Competition isn't likely to abate, either. Discount grocers Aldi and Lidl are planning major expansions and aspiring to become the third largest grocery chain in the U.S. Any progress Kroger makes at improving profit margins through cost-cutting may be met with the reality of needing to pass savings on to shoppers in the form of lower prices.
At the same time, demographic trends aren't helping the grocer environment. The U.S. population grew less than 1% in 2018, its slowest pace in more than 80 years. Food consumption tracks population growth, so this demographic stagnation makes the competition for existing customers all the more intense.
Kroger's predicament has led management to experiment with new business models. However, the company's core competency is selling groceries, not advertising and financial services. New business models take laser focus to execute well, yet management will need to split its attention between nurturing these new sources of income and fending off increasing competition from Amazon, Aldi, Target, and Walmart.

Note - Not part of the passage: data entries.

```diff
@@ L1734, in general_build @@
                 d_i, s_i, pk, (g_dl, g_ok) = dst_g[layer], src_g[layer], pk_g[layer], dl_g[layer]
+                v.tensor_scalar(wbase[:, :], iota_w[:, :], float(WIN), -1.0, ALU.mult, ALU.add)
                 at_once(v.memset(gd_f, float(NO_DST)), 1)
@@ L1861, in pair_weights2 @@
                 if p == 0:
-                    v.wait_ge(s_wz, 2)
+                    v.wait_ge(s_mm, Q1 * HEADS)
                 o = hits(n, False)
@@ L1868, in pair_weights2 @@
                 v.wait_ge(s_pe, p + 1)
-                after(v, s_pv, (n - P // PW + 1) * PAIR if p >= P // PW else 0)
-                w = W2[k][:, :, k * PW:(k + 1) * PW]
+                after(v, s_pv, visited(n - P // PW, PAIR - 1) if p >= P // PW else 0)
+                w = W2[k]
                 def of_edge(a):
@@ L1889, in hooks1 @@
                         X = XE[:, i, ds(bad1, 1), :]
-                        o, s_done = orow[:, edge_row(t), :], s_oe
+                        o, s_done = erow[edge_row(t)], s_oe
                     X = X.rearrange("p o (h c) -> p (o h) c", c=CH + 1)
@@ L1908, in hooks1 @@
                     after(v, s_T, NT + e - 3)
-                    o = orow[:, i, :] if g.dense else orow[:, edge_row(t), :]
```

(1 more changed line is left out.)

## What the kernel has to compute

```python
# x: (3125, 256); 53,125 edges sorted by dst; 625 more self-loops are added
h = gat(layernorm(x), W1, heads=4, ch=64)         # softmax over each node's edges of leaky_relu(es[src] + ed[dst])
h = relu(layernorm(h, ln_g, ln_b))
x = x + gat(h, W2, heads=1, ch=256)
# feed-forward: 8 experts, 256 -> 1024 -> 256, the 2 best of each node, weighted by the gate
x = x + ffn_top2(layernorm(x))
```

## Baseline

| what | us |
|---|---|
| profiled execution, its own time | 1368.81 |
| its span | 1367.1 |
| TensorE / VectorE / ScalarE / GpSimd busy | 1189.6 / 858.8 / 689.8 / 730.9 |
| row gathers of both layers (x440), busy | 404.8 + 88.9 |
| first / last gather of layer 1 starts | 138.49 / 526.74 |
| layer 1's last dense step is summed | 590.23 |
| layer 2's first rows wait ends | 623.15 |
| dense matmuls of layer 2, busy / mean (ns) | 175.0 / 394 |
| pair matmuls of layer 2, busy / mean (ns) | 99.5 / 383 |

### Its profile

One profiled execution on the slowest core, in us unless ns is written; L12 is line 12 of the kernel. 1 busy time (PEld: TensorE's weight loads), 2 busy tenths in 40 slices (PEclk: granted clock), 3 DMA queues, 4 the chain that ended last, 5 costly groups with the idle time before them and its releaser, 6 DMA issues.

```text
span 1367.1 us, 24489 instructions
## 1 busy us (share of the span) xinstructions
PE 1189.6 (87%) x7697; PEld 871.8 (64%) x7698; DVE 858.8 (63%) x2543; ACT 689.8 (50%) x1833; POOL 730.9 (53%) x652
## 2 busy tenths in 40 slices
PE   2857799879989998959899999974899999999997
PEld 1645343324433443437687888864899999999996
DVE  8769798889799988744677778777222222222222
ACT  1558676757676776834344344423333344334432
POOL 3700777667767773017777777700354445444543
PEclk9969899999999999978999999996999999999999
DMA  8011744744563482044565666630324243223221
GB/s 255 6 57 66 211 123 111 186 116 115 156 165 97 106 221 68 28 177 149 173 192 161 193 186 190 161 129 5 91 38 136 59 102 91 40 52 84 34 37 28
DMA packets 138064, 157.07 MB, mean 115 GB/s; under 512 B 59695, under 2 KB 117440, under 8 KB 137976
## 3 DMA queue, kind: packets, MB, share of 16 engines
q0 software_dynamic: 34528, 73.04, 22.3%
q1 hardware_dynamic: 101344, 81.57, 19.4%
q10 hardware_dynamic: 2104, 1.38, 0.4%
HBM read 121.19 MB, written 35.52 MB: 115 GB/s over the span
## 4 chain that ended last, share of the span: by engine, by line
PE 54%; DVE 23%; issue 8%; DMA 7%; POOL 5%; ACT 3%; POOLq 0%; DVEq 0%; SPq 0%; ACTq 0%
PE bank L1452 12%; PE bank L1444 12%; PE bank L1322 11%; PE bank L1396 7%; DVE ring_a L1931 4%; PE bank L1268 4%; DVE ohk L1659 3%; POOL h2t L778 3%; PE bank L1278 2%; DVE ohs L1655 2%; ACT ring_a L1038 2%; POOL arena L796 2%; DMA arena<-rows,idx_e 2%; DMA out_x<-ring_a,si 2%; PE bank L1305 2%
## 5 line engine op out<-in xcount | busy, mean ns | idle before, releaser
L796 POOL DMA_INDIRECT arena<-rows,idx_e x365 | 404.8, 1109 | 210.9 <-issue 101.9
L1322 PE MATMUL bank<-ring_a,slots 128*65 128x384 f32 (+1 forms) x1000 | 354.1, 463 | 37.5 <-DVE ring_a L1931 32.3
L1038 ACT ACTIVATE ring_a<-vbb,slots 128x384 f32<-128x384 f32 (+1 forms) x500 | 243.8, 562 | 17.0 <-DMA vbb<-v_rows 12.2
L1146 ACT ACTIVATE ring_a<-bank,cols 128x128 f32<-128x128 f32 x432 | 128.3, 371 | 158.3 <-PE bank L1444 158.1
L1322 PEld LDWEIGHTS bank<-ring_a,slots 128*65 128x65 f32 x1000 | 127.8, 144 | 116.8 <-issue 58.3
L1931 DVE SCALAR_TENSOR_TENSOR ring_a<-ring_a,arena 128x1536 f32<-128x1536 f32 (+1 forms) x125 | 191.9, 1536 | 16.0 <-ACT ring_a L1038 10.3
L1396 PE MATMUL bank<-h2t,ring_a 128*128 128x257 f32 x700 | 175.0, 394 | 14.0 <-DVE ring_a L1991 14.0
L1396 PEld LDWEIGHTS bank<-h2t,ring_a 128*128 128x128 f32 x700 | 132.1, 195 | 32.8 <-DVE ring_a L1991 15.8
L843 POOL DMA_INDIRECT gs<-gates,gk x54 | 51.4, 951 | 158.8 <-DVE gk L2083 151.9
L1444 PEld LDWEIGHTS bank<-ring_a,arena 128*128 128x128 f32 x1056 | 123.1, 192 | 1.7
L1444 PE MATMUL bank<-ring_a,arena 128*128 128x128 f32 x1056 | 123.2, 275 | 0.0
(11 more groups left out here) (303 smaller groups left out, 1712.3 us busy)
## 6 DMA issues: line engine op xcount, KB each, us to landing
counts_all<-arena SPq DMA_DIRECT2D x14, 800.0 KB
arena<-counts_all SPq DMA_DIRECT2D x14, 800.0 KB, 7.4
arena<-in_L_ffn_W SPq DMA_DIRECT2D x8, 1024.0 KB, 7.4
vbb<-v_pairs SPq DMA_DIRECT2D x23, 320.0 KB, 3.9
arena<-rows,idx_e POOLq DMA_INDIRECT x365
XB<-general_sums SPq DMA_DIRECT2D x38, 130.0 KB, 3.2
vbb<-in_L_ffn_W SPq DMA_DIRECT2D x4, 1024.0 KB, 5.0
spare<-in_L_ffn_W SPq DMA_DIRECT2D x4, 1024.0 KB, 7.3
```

Even if Kroger is able to focus its energy on these new initiatives, the jury is still out on whether they can add meaningfully to Kroger's bottom line over the long run. The verdict won't be known for years.

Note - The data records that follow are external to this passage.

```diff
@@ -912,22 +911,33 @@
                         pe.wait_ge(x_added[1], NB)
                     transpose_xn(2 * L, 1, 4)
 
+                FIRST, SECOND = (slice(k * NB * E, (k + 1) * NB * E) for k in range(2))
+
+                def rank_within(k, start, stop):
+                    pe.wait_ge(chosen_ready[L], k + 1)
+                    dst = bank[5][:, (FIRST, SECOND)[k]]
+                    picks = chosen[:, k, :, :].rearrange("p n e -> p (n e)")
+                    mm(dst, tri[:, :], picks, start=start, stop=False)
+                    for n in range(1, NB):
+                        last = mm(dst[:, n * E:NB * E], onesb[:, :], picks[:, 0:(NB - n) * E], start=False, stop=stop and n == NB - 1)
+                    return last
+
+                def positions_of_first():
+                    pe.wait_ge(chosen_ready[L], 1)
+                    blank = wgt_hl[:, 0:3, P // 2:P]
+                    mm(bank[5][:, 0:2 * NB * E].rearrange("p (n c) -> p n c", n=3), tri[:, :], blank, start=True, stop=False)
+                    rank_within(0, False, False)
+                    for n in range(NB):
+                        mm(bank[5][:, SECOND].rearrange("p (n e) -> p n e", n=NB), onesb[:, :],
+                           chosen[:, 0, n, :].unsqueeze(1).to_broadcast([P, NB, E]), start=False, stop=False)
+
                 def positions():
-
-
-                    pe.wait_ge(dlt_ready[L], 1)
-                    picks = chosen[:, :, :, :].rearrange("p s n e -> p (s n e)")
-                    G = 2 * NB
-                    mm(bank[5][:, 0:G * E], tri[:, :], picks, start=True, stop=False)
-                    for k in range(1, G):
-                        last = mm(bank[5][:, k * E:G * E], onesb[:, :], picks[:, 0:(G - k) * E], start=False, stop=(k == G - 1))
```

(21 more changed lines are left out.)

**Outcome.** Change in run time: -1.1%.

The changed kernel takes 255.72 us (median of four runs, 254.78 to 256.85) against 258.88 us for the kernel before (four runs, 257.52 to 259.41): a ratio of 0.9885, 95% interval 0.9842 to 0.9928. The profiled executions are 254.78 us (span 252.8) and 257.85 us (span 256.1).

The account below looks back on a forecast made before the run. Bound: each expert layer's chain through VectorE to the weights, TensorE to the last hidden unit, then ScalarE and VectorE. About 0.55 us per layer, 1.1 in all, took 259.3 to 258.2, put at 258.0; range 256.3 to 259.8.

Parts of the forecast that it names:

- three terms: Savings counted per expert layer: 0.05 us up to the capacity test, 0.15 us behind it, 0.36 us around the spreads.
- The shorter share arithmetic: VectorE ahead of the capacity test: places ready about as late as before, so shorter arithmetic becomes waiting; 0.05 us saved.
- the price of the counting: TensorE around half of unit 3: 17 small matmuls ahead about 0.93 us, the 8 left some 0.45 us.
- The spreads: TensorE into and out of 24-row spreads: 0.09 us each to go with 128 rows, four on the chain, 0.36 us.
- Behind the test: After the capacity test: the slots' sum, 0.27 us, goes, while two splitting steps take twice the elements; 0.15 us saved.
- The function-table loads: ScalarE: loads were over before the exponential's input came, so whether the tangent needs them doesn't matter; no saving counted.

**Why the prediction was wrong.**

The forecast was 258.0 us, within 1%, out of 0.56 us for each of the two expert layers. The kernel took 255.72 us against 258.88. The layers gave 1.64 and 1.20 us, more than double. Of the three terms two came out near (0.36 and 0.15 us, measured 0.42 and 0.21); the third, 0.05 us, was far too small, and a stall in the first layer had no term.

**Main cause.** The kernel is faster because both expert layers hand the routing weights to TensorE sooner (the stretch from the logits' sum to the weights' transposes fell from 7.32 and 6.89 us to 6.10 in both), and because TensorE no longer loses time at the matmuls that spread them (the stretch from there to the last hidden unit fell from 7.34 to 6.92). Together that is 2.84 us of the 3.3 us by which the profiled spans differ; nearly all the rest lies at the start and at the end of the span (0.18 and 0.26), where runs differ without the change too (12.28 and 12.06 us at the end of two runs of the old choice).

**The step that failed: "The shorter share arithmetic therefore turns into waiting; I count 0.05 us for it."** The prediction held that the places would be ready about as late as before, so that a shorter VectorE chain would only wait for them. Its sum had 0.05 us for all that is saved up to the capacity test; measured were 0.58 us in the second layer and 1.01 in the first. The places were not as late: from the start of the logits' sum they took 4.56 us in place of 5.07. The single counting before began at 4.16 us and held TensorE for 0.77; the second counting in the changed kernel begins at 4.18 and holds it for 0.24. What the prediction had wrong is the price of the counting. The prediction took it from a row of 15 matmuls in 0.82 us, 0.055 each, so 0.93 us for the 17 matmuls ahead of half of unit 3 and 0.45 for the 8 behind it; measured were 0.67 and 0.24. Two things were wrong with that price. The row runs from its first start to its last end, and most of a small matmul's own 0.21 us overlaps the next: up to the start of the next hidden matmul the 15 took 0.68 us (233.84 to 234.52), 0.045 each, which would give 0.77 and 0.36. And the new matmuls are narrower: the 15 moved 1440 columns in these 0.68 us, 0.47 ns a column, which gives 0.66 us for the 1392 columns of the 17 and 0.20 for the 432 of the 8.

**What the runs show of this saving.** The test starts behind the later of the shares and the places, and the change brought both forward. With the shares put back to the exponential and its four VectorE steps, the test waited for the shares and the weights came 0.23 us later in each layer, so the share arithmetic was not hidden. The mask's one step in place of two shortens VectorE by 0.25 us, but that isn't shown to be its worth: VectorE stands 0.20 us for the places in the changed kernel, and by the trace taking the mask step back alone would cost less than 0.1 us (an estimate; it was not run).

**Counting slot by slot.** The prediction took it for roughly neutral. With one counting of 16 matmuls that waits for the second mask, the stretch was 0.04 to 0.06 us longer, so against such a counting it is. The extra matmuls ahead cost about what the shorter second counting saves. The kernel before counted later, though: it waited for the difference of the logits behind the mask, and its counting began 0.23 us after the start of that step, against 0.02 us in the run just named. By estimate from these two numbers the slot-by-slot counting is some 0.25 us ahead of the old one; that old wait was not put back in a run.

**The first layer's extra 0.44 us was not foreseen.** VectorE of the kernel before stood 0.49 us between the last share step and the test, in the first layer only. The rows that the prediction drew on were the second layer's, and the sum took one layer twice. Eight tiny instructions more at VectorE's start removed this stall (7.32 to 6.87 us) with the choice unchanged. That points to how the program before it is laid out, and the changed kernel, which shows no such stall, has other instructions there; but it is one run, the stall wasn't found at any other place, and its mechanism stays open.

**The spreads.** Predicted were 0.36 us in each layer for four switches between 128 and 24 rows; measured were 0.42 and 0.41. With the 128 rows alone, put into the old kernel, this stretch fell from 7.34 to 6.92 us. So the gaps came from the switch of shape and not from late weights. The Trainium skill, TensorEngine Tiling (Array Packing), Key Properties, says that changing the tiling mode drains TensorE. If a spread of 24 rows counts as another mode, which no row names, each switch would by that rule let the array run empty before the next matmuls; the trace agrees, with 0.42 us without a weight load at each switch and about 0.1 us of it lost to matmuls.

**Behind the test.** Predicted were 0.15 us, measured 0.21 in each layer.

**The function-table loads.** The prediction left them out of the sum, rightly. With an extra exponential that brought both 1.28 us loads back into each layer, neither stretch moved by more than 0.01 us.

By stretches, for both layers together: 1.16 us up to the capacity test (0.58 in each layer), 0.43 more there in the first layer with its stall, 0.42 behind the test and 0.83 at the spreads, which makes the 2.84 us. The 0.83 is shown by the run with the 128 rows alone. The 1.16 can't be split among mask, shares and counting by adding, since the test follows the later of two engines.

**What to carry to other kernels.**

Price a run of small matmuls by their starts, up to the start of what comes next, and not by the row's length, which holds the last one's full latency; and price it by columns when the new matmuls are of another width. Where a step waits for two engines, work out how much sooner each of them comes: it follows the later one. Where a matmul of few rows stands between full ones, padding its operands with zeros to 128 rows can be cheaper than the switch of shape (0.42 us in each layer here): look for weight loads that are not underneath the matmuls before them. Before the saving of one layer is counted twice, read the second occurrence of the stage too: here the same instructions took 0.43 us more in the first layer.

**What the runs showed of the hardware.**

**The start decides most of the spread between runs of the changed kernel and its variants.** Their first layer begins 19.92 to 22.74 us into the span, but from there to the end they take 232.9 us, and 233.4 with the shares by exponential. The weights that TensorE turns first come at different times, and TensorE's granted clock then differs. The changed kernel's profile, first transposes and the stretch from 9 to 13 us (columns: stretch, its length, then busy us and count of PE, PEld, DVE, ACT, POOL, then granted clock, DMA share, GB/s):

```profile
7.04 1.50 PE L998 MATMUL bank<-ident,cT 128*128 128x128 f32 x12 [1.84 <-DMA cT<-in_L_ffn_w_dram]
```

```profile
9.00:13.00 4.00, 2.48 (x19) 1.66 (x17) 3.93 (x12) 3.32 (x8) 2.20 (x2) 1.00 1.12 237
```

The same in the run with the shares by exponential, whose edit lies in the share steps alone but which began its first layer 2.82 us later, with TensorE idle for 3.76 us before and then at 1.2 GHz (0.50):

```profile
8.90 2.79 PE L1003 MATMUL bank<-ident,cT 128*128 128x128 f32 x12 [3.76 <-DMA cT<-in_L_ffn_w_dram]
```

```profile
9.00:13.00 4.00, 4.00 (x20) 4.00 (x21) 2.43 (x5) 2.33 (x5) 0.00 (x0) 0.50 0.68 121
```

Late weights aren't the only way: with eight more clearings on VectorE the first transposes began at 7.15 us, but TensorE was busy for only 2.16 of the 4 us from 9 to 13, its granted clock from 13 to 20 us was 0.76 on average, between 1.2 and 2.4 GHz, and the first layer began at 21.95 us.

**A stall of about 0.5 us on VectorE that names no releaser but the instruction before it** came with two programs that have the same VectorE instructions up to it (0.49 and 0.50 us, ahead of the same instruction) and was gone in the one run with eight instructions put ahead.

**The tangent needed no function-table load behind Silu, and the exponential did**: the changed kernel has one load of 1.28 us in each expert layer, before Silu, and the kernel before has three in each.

It's worth mentioning that, over the short term, Kroger’s business results can be impacted by a number of transitory factors. Poor weather, low food inflation, lackluster consumer confidence, and volatile fuel margins are just a few of the key uncontrollable factors that can hurt Kroger’s earnings any given quarter.
However, over the long run, none of these issues should impact Kroger’s earnings power and growth opportunities. More pertinent to the Kroger's long-term success is how the company responds to the increasingly competitive retail environment and the secular changes that are impacting how consumers shop (e.g. e-commerce).
The company's investments are a prudent long-term move by management to protect Kroger's market share, but they will weigh on the firm's profitability for at least a couple of years. And that's assuming Kroger's technology investments successfully position the company to be a leader in online grocery, which is far from guaranteed.
At the end of the day, it's hard to pull the trigger to invest in a supermarket chain. Profitable growth is likely to be more challenging due to increased competition, stagnant new store growth, and evolving consumer shopping preferences. Otherwise, management wouldn't be emphasizing somewhat speculative sources of growth like advertising, financial services, and data analytics.
Though Kroger has some attractive qualities as a mature, defensive cash cow, investors may be better off invested in other quality dividend stocks that have greater pricing power, healthier balance sheets, stronger moats, faster dividend growth profiles, and numerous opportunities to increase their long-term earnings power.